▸ EXERCISE DESCRIPTION
Using the data below, work out how many lines contain the word "return", then state that number without comment.

▸ INPUT DATA
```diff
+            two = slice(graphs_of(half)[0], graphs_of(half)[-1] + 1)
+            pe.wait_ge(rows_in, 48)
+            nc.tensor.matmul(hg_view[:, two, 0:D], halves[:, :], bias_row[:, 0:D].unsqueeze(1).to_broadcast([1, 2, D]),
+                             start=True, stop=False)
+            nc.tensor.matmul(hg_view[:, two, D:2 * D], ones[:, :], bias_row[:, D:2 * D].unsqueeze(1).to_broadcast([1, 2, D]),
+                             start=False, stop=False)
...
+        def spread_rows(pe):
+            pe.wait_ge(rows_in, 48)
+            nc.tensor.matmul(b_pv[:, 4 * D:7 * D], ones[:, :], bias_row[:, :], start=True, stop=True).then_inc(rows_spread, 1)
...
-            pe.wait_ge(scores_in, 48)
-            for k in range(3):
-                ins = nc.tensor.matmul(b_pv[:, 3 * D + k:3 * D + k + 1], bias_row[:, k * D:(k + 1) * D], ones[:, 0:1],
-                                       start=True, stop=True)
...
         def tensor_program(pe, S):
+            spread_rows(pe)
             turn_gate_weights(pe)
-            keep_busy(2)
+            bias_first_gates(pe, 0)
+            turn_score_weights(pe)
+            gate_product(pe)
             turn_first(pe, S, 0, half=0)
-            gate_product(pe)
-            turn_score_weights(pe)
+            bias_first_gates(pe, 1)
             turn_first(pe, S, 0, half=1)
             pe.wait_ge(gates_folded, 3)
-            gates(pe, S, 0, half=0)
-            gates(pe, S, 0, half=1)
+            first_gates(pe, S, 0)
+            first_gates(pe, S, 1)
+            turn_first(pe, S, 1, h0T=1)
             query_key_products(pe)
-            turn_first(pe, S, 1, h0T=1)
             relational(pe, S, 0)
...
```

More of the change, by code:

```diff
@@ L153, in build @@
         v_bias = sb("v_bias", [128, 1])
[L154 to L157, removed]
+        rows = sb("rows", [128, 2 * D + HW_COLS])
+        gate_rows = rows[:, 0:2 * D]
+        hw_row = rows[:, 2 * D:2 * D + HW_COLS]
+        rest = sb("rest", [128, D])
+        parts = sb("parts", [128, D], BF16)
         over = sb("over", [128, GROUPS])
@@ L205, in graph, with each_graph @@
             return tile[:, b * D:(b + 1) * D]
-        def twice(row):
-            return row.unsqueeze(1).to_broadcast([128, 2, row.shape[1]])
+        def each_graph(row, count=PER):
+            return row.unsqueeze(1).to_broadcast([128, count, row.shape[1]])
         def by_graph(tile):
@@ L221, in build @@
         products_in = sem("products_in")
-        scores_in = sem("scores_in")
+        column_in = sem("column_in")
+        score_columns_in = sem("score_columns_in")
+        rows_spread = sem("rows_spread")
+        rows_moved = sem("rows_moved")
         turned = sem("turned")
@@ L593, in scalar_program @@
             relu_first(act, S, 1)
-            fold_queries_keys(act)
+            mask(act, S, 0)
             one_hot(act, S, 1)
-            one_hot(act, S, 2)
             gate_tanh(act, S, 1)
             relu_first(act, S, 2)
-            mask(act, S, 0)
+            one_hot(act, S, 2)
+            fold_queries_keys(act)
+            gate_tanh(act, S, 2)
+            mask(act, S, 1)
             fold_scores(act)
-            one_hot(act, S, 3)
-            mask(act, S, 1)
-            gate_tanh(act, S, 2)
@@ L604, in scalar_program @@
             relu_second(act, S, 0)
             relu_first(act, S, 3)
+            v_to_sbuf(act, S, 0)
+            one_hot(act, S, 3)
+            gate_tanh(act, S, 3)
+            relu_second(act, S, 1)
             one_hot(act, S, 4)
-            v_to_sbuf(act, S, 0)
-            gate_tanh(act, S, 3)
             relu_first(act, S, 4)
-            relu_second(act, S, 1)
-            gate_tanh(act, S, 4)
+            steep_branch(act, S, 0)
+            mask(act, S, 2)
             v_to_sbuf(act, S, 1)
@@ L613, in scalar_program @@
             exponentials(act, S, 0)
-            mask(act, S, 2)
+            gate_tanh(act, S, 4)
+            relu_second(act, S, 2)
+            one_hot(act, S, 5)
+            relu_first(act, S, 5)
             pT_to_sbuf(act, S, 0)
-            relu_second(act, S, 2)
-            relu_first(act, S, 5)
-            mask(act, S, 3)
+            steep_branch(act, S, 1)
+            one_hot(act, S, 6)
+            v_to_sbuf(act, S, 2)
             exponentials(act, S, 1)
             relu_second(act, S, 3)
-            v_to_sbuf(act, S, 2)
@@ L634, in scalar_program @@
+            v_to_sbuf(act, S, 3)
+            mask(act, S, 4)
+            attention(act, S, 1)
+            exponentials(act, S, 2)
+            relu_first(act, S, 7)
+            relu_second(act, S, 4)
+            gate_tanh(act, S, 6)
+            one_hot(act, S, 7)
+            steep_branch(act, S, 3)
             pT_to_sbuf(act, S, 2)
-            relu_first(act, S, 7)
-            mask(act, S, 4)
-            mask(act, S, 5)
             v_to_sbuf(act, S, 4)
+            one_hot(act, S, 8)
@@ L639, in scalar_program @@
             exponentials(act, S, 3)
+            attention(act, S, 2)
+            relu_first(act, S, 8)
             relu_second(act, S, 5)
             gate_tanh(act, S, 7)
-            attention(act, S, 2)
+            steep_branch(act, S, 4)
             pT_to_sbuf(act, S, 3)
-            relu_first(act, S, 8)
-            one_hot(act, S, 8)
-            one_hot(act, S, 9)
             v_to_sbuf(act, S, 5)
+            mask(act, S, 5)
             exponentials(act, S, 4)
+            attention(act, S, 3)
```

▸ OUTPUT OF THE EXERCISE
3